- [EXERCISE DESCRIPTION]
Search the records below for the string "assert", and report each line that contains it.

- [INFORMATION PROVIDED]

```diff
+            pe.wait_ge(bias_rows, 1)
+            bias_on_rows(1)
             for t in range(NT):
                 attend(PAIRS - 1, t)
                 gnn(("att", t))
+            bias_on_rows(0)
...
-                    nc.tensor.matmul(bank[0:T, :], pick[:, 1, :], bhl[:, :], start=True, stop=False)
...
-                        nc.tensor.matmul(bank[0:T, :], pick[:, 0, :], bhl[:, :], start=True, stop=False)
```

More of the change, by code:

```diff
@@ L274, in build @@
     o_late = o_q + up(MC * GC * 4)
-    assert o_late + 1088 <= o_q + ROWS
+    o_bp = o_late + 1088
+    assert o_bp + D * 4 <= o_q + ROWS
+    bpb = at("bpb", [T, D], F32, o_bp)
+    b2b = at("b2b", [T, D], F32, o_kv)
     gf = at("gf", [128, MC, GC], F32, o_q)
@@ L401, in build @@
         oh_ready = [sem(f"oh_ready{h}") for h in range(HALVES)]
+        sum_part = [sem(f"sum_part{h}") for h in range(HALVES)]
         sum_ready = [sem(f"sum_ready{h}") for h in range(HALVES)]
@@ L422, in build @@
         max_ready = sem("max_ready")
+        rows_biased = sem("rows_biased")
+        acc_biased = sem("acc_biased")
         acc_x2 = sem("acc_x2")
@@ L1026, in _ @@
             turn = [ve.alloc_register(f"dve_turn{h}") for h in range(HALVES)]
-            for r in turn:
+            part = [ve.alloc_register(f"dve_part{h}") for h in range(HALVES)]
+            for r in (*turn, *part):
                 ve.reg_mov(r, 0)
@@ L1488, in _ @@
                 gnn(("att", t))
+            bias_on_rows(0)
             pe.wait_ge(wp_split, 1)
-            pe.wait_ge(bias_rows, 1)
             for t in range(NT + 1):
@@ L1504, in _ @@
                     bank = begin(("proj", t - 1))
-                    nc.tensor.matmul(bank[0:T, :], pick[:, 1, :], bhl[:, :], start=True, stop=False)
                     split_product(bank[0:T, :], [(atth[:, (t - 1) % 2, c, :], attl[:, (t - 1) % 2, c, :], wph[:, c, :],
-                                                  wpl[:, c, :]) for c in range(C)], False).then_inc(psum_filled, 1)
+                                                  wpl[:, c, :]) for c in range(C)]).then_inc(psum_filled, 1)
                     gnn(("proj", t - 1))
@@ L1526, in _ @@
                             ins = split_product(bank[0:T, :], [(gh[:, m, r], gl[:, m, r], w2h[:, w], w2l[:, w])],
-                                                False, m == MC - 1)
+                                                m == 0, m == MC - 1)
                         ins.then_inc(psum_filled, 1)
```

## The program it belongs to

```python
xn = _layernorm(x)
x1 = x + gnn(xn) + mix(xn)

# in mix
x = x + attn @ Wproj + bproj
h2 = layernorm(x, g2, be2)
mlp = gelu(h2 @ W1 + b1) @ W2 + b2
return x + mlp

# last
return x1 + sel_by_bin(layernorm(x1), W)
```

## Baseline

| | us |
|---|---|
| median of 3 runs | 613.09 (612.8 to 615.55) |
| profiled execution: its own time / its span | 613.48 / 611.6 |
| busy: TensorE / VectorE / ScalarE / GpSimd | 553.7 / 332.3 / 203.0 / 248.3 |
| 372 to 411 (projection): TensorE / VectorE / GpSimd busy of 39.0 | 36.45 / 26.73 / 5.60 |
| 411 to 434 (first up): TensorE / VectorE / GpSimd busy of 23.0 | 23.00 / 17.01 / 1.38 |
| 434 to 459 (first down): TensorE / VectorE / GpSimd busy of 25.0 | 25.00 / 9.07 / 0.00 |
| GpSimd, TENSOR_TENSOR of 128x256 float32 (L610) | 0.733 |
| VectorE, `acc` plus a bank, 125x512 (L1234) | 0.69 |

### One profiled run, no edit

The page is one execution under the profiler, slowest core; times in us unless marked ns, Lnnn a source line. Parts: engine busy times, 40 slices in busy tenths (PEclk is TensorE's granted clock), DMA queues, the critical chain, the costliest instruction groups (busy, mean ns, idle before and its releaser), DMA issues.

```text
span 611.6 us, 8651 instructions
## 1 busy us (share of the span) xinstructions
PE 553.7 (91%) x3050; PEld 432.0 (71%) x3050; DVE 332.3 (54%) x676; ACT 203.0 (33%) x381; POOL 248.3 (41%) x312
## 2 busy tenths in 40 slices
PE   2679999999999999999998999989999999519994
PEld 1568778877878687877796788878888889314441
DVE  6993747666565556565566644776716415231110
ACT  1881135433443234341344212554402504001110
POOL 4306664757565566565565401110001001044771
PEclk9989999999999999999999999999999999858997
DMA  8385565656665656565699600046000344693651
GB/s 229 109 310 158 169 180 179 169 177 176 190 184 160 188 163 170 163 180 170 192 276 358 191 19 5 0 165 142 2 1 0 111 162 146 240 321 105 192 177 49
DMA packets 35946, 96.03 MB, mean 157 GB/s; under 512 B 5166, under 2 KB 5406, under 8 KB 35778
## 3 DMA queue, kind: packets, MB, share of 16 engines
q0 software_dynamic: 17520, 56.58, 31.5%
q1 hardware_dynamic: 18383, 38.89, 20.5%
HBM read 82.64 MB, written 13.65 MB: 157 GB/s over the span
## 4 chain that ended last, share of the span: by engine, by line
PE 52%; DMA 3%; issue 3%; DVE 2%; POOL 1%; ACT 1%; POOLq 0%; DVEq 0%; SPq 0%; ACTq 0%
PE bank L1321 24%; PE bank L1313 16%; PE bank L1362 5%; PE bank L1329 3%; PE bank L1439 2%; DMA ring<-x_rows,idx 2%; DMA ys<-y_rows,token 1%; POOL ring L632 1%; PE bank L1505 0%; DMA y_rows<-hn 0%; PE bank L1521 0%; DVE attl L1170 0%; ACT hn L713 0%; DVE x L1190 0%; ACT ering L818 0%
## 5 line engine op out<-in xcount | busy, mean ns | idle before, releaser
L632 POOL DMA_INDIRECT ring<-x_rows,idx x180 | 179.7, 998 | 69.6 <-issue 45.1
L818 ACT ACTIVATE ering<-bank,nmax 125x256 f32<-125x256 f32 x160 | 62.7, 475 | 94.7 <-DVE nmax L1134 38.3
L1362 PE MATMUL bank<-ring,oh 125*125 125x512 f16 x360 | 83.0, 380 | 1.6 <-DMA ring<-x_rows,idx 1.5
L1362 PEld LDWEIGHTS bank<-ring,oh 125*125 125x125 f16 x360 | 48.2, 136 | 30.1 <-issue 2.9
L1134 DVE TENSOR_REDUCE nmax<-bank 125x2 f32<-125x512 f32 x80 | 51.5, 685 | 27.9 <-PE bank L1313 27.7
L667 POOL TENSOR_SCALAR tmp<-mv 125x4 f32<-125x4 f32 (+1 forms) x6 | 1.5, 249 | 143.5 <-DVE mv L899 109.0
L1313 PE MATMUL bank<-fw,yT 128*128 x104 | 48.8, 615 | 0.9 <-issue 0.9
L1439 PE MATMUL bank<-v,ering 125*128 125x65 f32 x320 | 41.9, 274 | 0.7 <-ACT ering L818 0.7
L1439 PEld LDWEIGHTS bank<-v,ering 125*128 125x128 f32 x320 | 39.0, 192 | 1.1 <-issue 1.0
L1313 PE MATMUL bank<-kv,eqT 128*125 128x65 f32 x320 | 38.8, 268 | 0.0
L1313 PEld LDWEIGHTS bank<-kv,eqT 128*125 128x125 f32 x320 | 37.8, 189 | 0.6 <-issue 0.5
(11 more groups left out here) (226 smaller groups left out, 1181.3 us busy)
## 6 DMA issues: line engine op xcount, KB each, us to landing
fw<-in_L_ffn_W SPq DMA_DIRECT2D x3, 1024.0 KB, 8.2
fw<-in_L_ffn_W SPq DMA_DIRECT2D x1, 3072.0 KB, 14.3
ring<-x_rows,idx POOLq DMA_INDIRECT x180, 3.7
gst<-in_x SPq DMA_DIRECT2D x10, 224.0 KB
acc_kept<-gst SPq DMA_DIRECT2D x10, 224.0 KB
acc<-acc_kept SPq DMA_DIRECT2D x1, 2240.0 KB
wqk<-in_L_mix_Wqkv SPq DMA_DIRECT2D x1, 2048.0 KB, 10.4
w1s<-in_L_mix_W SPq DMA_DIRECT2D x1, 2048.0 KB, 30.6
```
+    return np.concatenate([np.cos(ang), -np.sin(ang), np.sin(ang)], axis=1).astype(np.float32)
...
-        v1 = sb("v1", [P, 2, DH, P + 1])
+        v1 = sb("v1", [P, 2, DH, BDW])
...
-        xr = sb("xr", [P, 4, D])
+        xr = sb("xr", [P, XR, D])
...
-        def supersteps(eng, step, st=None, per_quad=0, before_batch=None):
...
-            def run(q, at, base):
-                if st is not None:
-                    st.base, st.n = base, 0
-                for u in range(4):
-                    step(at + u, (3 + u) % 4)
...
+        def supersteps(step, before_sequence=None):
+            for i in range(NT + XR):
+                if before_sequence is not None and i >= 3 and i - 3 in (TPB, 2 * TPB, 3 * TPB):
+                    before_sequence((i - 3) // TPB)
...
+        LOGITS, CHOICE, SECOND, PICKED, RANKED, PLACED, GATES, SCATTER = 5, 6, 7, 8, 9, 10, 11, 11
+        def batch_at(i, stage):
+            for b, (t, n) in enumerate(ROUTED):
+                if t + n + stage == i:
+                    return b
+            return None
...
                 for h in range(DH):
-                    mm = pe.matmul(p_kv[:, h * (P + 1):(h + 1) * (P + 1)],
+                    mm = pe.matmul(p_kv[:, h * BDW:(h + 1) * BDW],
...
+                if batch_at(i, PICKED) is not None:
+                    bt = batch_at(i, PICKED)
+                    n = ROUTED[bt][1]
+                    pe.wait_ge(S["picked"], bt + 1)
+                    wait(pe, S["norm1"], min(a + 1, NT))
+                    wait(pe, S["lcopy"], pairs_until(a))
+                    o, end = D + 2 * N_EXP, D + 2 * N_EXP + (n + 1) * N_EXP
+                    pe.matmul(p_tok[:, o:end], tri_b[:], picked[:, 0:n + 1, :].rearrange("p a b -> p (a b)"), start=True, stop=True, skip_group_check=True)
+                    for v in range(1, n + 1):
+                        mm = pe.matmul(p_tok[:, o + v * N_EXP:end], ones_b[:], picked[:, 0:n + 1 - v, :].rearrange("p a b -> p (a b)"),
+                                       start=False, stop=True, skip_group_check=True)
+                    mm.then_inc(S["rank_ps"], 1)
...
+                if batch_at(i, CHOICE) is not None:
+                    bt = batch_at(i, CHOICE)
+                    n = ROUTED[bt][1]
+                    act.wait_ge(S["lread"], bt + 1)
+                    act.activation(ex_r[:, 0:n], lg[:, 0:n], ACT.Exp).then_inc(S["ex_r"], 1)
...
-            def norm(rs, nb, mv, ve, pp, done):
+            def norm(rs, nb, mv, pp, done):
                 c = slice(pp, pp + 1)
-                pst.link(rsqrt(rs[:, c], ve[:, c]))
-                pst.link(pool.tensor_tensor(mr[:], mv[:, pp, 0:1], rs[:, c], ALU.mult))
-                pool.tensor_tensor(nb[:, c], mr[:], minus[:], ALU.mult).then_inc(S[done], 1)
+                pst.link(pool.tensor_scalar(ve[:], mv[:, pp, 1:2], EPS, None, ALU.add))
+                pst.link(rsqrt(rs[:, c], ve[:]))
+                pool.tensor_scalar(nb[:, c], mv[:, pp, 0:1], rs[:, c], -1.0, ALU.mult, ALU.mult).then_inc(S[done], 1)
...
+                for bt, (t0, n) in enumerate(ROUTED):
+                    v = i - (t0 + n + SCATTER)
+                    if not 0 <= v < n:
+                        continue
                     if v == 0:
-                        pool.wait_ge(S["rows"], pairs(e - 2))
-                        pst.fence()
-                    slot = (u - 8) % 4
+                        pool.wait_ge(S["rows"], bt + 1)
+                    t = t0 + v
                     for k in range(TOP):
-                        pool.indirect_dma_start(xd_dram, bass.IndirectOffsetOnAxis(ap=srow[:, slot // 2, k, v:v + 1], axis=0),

- [TASK RESULT]
-    assert o_late + 1088 <= o_q + ROWS
+    assert o_bp + D * 4 <= o_q + ROWS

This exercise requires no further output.